Request-Id is required field, i.e., every instrumented request MUST have it. If implementation does not find Request-Id in the incoming request headers, it should consider it as non-traced and MAY not look for Correlation-Context.

It is essential that 'incoming' and 'outgoing' Request-Ids are included in the telemetry events, so implementation of this protocol MUST provide read access to Request-Id for logging systems.

Request-Id Format

Request-Id is a string up to 1024 bytes length. It contains only Base64 and "-" (hyphen), "|" (vertical bar), "." (dot), and "_" (underscore) characters.

Vertical bar, dot and underscore are reserved characters that are used to mark and delimit hierarchical Request-Id, and must not be present in the nodes. Hyphen may be used in the nodes.

Implementations SHOULD support hierarchical structure for the Request-Id, described in Hierarchical Request-Id document. See Flat Request-Id for non-hierarchical Request-Id requirements.

Correlation-Context

First service MAY add state (key value pairs) that will automatically propagate to all other services including intermediary services (that support this protocol). A typical scenarios for the Correlation-Context include logging control and sampling or A/B testing (feature flags) so that the first service has a way to pass this kind of information down to all services (including intermediary). All services other than the first one SHOULD consider Correlation-Context as read-only. It is important to keep the size of any property small because these get serialized into HTTP headers which have significant size restrictions; Correlation-Context parsing, storing and propagation involves performance overhead on all downstream services.

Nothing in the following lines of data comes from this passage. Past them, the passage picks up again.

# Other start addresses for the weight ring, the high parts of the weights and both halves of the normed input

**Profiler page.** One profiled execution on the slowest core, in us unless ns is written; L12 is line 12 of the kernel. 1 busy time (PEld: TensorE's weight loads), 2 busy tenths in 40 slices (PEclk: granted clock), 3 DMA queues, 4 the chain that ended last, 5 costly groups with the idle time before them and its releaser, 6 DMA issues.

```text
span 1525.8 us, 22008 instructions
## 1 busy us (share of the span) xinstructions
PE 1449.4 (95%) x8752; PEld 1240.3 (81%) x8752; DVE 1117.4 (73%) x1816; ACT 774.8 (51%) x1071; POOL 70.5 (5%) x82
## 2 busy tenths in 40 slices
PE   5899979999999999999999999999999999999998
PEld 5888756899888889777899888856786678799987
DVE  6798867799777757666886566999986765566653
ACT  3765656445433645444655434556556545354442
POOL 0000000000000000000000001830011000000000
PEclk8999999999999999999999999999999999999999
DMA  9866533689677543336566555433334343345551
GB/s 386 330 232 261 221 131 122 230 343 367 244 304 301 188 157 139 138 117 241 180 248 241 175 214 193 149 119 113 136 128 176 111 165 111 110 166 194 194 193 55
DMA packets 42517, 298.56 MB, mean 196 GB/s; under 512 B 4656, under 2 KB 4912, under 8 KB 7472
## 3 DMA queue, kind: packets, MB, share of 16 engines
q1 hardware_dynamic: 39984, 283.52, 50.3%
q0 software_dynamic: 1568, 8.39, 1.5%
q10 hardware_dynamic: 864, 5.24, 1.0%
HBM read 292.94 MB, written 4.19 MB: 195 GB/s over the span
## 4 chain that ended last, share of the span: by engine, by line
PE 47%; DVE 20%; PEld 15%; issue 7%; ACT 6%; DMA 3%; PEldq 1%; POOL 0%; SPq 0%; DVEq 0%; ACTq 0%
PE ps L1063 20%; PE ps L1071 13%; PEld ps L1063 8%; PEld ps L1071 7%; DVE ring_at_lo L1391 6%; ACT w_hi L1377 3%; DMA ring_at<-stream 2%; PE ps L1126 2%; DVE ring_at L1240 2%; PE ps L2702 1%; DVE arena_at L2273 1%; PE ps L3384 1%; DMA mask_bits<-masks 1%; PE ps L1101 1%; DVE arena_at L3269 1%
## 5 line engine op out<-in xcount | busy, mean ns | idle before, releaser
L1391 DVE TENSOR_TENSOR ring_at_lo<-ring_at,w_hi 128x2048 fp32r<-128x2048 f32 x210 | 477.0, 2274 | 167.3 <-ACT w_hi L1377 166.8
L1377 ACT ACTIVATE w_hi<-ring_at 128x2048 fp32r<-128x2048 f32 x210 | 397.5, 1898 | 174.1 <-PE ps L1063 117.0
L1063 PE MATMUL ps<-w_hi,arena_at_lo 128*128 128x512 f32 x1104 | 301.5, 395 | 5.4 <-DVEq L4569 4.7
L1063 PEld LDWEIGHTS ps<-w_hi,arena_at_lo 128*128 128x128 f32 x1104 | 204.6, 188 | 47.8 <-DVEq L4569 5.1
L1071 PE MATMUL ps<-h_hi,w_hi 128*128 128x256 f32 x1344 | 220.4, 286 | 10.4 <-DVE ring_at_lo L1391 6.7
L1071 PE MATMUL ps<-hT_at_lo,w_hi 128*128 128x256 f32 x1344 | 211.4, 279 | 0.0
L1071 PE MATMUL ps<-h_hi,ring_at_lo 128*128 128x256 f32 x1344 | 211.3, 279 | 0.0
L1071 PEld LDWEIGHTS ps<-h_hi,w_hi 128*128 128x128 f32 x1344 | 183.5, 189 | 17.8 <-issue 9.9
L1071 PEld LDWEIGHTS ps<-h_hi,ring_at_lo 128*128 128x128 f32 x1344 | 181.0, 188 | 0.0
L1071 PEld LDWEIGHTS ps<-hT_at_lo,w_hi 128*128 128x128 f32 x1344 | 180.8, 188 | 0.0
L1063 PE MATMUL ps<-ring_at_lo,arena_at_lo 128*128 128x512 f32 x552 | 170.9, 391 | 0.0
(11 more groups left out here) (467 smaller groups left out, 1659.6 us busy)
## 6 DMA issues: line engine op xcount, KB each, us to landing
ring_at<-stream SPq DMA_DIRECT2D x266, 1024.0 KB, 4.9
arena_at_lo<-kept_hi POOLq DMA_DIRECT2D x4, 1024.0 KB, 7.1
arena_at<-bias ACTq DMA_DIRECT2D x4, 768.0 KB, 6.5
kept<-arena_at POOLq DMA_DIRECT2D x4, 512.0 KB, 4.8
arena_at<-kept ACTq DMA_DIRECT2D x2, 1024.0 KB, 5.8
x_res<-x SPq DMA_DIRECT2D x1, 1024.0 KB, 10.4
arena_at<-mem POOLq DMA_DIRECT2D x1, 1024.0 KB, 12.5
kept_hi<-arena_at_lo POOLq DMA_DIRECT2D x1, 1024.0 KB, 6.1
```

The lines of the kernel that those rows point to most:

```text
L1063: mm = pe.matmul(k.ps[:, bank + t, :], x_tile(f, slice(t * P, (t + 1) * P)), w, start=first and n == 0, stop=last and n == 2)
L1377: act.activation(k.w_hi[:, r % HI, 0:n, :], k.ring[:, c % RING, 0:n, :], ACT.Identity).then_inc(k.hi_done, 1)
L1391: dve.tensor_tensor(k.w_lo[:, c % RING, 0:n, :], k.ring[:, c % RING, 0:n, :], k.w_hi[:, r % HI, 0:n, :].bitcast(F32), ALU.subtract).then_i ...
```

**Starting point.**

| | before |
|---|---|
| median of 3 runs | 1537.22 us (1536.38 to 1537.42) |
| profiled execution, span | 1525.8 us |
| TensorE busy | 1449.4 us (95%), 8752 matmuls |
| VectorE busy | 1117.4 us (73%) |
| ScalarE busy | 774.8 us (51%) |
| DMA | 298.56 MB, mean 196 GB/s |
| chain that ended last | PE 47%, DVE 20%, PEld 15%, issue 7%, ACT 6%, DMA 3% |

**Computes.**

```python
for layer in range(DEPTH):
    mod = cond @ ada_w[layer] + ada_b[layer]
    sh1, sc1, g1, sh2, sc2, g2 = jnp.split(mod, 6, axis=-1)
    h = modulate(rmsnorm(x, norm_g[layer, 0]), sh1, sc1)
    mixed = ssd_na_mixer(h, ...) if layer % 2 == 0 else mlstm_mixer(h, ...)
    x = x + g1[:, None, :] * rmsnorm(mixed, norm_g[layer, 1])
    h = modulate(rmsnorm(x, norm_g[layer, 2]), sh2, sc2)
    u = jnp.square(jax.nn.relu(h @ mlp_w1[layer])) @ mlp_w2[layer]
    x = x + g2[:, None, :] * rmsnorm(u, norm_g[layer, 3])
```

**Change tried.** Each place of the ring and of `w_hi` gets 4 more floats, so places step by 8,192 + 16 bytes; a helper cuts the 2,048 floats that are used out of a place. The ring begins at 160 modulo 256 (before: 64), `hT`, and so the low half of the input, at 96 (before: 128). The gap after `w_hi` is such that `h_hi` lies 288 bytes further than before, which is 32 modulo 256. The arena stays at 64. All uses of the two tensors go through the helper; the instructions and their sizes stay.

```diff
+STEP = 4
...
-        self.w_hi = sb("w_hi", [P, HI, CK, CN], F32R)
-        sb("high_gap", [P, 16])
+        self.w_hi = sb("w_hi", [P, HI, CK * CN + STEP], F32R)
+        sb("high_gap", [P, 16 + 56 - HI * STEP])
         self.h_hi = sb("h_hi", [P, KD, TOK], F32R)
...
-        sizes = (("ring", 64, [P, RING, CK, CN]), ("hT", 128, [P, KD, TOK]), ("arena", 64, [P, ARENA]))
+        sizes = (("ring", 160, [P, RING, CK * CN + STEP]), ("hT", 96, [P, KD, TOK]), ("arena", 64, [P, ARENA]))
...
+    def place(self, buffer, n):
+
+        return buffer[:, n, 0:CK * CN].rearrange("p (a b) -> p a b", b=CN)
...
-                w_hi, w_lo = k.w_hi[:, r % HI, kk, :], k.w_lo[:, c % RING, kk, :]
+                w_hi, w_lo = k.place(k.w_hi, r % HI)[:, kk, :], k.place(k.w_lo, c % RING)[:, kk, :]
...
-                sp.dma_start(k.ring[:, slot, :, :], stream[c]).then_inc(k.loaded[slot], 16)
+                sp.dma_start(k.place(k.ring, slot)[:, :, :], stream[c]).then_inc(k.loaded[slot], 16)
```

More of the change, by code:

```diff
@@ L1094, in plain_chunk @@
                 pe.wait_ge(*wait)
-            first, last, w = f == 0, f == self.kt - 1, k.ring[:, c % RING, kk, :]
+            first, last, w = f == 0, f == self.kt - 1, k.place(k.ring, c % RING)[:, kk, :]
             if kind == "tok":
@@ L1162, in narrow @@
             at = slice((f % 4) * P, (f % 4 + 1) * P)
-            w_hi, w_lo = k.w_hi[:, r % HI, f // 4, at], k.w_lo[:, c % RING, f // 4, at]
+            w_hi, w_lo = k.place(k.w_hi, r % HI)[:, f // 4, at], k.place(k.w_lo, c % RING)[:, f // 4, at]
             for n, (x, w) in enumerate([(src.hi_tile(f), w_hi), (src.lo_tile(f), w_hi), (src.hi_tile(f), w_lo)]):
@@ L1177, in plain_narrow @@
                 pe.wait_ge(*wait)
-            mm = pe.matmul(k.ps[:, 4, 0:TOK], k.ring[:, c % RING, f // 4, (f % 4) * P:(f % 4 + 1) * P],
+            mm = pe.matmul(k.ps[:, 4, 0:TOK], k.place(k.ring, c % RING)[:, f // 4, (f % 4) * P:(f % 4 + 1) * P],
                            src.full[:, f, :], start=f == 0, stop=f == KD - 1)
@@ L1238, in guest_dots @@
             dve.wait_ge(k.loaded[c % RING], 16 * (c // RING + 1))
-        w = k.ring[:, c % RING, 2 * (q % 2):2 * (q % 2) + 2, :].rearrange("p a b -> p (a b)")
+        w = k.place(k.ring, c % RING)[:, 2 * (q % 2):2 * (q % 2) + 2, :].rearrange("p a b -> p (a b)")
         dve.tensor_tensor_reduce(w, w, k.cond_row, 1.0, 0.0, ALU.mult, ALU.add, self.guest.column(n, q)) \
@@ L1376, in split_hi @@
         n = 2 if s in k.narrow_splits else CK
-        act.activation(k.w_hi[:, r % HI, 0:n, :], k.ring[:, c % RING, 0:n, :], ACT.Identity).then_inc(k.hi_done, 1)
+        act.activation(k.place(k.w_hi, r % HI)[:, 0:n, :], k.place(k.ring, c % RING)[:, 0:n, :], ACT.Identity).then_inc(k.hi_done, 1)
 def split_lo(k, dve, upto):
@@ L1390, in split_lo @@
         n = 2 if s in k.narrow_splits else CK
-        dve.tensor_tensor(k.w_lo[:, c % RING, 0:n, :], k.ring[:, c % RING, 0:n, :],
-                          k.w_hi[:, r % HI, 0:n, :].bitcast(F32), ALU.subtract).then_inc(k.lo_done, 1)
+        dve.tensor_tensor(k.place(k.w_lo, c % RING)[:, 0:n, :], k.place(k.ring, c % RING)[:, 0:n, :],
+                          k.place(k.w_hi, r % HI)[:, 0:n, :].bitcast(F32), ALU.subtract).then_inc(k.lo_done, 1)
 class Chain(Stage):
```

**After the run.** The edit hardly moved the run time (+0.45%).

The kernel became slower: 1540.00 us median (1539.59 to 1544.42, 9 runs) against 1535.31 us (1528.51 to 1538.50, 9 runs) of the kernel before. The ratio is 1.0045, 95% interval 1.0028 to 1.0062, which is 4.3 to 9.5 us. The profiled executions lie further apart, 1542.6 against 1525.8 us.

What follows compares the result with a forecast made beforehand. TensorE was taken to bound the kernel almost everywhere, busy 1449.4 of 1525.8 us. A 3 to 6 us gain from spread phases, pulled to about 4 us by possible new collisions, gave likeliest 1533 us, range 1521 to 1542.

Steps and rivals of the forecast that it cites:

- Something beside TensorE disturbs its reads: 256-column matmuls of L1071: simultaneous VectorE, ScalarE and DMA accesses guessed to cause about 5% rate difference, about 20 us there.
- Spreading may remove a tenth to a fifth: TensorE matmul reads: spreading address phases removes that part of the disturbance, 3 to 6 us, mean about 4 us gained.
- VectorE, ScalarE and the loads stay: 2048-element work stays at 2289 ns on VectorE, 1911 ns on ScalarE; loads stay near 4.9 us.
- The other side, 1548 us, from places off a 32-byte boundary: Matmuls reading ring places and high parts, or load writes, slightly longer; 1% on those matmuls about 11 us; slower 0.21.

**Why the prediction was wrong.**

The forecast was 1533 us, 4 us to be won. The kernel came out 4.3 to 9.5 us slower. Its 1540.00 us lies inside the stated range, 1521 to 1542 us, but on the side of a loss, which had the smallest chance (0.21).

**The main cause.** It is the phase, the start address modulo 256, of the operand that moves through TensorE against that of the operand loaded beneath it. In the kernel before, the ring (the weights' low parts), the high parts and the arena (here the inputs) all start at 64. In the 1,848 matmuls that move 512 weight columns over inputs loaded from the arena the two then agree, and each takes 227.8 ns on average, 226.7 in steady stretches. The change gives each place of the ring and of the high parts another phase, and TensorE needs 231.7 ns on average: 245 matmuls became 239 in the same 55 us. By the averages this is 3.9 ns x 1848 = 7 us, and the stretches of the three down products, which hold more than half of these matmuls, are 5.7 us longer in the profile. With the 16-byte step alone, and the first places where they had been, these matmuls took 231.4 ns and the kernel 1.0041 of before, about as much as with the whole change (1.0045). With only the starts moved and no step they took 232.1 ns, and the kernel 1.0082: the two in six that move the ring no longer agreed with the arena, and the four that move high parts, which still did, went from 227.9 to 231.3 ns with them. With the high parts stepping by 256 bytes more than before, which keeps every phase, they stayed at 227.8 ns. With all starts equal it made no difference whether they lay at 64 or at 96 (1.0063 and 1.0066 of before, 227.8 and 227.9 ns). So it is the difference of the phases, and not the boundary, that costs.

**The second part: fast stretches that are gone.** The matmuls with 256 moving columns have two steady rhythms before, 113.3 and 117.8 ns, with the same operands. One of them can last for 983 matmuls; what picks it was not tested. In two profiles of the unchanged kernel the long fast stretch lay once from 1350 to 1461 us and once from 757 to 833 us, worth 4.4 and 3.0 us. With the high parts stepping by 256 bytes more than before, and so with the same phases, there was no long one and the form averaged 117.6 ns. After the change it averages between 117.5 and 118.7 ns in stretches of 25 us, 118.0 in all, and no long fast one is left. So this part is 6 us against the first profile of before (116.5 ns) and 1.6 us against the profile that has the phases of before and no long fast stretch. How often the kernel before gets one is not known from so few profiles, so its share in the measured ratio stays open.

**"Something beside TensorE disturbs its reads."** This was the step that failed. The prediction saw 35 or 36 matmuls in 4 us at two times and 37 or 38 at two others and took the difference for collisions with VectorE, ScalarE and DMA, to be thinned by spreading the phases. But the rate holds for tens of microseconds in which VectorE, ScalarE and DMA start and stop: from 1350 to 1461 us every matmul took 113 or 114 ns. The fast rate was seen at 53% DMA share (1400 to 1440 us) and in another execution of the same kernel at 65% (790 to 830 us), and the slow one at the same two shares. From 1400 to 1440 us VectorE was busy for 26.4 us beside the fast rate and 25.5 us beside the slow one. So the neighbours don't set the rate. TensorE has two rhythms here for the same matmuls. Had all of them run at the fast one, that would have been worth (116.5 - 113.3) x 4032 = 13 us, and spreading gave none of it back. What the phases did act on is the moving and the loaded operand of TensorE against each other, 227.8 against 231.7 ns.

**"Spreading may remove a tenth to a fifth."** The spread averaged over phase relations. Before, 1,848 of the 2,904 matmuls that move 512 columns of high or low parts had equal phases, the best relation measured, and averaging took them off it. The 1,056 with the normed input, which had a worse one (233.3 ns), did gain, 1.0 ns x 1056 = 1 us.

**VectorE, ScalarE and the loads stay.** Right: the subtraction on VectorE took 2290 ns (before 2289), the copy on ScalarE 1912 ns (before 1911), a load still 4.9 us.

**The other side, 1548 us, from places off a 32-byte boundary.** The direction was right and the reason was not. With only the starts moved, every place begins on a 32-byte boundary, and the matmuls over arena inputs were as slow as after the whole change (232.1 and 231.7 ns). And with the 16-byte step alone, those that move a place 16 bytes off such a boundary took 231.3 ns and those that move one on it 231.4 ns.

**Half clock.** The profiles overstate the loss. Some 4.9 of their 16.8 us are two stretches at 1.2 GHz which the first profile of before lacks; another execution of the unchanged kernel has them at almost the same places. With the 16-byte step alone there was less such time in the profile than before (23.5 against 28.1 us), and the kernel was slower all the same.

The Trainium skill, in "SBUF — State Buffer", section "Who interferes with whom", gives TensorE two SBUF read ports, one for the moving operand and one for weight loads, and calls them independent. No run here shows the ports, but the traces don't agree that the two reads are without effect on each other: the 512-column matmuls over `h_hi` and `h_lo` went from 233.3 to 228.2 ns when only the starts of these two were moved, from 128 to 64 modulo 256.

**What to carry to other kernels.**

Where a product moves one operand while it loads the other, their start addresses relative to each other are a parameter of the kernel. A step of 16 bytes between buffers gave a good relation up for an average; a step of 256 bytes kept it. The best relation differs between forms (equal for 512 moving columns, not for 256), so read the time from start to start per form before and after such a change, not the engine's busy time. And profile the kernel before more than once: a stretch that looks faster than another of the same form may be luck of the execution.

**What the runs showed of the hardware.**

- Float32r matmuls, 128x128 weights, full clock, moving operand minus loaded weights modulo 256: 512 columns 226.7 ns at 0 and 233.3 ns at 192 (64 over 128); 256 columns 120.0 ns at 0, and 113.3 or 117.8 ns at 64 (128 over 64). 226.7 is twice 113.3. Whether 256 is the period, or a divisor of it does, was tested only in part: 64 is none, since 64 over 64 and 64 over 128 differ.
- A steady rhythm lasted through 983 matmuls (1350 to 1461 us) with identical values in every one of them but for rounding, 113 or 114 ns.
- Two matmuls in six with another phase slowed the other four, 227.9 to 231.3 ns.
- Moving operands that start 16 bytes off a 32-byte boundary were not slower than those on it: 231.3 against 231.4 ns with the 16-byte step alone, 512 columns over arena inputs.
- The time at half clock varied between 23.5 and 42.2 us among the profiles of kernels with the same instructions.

Correlation-Context MUST NOT be used as generic data passing mechanism between services or within one service.

We anticipate that there will be common well-known Correlation-Context keys. If you wish to use this for you own custom (not well-known) context key, prefix it with "@".

Correlation-Context is optional, it may or may not be provided by upstream (instrumented) service. If Correlation-Context is provided by upstream service, implementation MUST propagate it further to downstream services. It MUST NOT change or remove properties and SHOULD NOT add new properties.

Implementation MUST provide read access to Correlation-Context for logging systems and MUST support adding properties to Correlation-Context.

Correlation-Context Format

Correlation-Context is represented as comma separated list of key value pairs, where each pair is represented in key=value format:

Correlation-Context: key1=value1, key2=value2

Keys and values MUST NOT contain "=" (equals) or "," (comma) characters.

Overall Correlation-Context length MUST NOT exceed 1024 bytes, key and value length should stay well under the combined limit of 1024 bytes.

Note that uniqueness of the key within the Correlation-Context is not guaranteed. Context received from upstream service is read-only and implementation MUST NOT remove or aggregate duplicated keys.